Tout comme l’analyse de l’ampleur du phénomène du «no show» au Nouveau-Brunswick, M. Gauthier admet que les mesures qui auraient pu être prises pour contrecarrer cette problématique n’ont pas été quantifiées par la FCEI.
«Il n’y a pas de doute que le phénomène existe et pour certaines entreprises, quand tu fonctionnes à capacité limitée, ça cause des problèmes et des pertes de revenus.»
Dans un contexte où beaucoup d’entrepreneurs comme des travailleurs autonomes ou des restaurateurs ont été affectés par les effets de la pandémie et de l’inflation, Jean-Philippe Gauthier ne croit pas que ceux-ci méritent de composer avec un problème supplémentaire qui peut facilement être évité.

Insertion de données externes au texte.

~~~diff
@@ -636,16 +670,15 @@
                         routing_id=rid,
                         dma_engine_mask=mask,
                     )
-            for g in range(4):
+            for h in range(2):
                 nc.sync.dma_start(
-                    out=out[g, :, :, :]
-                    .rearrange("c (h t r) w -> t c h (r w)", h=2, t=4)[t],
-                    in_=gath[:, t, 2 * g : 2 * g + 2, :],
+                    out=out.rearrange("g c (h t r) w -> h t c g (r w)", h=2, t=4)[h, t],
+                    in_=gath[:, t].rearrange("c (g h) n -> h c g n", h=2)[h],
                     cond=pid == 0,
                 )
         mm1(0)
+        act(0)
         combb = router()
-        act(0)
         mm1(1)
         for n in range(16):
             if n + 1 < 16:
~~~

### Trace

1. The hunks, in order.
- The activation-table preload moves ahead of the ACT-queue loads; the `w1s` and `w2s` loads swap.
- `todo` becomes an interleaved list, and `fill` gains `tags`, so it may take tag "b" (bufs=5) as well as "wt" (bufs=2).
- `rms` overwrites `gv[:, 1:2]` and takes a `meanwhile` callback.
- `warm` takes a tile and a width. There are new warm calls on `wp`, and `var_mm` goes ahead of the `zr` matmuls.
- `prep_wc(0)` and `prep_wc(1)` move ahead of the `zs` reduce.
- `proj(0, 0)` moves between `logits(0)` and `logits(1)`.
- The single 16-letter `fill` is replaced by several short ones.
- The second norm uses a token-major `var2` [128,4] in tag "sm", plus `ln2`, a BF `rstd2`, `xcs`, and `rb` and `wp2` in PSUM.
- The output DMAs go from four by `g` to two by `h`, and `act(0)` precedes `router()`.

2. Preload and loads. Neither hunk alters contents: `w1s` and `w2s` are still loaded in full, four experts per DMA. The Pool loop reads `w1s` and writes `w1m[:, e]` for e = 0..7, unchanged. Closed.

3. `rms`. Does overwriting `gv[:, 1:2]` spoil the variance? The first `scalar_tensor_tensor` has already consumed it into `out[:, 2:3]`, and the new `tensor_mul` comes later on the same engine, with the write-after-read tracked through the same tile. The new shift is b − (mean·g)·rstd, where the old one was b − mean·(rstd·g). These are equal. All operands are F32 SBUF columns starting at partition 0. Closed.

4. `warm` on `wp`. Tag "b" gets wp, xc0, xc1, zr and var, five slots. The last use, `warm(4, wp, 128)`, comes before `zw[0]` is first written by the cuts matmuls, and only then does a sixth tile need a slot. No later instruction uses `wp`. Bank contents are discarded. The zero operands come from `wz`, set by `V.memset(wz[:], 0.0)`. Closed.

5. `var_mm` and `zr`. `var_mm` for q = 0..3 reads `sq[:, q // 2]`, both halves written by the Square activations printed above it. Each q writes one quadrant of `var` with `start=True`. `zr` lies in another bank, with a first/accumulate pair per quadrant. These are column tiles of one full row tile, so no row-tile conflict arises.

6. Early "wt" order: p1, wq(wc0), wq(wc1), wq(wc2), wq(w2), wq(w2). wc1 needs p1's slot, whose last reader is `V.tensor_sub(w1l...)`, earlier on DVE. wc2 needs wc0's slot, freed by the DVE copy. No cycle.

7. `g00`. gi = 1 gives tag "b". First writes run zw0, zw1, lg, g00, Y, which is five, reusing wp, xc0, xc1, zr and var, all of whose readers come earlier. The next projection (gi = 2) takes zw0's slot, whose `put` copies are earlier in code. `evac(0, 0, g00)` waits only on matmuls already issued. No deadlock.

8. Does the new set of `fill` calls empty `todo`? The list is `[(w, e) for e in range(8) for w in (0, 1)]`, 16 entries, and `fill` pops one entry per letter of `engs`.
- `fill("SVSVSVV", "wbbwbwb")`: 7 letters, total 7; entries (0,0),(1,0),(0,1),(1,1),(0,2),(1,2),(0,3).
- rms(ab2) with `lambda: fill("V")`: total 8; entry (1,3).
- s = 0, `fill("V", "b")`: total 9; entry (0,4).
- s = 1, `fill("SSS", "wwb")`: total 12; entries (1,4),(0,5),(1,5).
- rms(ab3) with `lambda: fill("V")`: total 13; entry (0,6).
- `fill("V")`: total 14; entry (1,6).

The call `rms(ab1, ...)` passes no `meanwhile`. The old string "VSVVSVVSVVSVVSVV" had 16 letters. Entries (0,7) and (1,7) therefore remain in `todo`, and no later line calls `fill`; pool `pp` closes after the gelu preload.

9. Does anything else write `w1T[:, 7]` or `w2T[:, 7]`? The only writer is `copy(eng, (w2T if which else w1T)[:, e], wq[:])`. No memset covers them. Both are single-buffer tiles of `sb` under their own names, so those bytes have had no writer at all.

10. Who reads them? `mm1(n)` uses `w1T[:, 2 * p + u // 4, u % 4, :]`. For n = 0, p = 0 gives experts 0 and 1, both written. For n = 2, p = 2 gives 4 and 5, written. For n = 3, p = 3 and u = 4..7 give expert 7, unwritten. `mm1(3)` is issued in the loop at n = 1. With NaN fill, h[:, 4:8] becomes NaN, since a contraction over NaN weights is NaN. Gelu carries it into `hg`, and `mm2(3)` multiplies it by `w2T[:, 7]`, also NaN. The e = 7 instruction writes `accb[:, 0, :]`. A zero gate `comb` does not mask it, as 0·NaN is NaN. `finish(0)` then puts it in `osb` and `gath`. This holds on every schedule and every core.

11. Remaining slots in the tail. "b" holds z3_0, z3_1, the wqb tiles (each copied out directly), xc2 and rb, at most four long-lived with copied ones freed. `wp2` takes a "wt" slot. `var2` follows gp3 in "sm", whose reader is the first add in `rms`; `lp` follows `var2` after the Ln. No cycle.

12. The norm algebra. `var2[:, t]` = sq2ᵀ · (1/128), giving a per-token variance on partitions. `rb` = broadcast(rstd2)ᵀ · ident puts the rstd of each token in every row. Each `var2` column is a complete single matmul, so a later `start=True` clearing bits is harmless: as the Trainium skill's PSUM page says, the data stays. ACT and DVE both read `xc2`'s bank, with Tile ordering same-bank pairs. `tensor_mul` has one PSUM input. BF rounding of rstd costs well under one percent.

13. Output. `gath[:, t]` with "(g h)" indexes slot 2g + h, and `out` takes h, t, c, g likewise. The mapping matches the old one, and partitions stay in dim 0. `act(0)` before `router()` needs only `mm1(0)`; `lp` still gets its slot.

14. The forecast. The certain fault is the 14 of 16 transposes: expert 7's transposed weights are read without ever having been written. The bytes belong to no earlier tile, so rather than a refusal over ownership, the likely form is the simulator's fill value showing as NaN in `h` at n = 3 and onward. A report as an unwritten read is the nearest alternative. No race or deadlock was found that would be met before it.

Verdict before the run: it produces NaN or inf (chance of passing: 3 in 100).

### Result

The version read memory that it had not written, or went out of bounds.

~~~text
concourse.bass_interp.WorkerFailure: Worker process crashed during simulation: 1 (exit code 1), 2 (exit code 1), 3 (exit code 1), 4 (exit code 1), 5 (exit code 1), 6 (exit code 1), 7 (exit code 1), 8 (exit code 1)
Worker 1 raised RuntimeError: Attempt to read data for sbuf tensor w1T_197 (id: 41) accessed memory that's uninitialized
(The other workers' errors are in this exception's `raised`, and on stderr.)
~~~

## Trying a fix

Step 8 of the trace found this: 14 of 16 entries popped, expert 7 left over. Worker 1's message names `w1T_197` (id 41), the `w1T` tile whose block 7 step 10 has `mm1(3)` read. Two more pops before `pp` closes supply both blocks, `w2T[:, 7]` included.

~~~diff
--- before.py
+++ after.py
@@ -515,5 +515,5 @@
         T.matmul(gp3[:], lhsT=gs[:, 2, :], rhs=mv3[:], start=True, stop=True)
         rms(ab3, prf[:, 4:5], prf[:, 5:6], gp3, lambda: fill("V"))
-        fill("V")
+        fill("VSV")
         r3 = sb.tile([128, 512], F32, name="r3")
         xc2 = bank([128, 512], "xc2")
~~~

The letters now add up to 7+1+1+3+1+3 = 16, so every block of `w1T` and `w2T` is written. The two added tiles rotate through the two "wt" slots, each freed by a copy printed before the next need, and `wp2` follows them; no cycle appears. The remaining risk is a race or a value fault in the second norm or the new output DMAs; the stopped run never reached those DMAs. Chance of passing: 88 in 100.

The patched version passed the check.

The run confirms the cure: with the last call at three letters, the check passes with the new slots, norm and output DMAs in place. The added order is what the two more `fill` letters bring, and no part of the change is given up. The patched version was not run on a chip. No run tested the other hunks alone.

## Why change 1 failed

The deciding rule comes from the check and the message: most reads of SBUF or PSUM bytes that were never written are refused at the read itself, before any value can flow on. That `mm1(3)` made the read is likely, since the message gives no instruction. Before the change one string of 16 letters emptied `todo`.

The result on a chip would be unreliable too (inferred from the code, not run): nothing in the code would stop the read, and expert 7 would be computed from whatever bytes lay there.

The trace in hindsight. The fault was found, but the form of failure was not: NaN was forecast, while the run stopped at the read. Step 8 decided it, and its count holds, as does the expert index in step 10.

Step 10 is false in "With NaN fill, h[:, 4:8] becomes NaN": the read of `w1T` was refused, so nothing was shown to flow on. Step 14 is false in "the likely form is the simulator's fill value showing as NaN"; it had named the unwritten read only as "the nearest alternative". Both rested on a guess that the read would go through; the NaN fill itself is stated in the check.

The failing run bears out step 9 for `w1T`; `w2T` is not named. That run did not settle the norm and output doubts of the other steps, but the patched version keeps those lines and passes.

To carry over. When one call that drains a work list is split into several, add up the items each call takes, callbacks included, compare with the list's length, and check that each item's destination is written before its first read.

«Je dirais que le conseil que je peux donner est, par pure courtoisie, de prendre le téléphone et d’appeler pour dire que vous allez manquer votre rendez-vous. Ça donne la chance à l’entrepreneur de remplir cet espace de temps qui a une si grande valeur.»
Pour sa part, le PDG du Conseil économique du Nouveau-Brunswick, Gaëtan Thomas, soutient que la problématique du «no show» n’a jamais été abordée dans les discussions avec ses membres.
«Si ça avait été une problématique commune, j’en aurais entendu parler (…) Je n’ai pas raison de croire que c’en est une avec mes membres.»
Quels sont les recours?
Selon Louis-Philippe Gauthier, les entreprises mettront des procédures en place selon leur réalité et les limites de ce qui peut être fait.
«Il y a les normes et les mœurs. L’entreprise connaît généralement bien comment ses clients interagissent avec elle et comment ils vont réagir si elle prend une décision quelconque.»
Je suis persuadé que si on sondait les entrepreneurs, on trouverait plusieurs différentes façons de faire.
À la Clinique Laser Jouvence, la clientèle obtient habituellement trois chances. Si elles ont toutes été épuisées par le même client, Lucie Rossignol explique que l’entreprise exigera un dépôt lors du rendez-vous suivant.
L’esthéticienne explique que, ironiquement, la clinique paie pour un système électronique qui se charge d’avertir les clients 48 heures à l’avance.
Ce genre de logiciel est d’ailleurs monnaie courante. Chantal Sirois utilise un système permettant d’envoyer une confirmation par texto.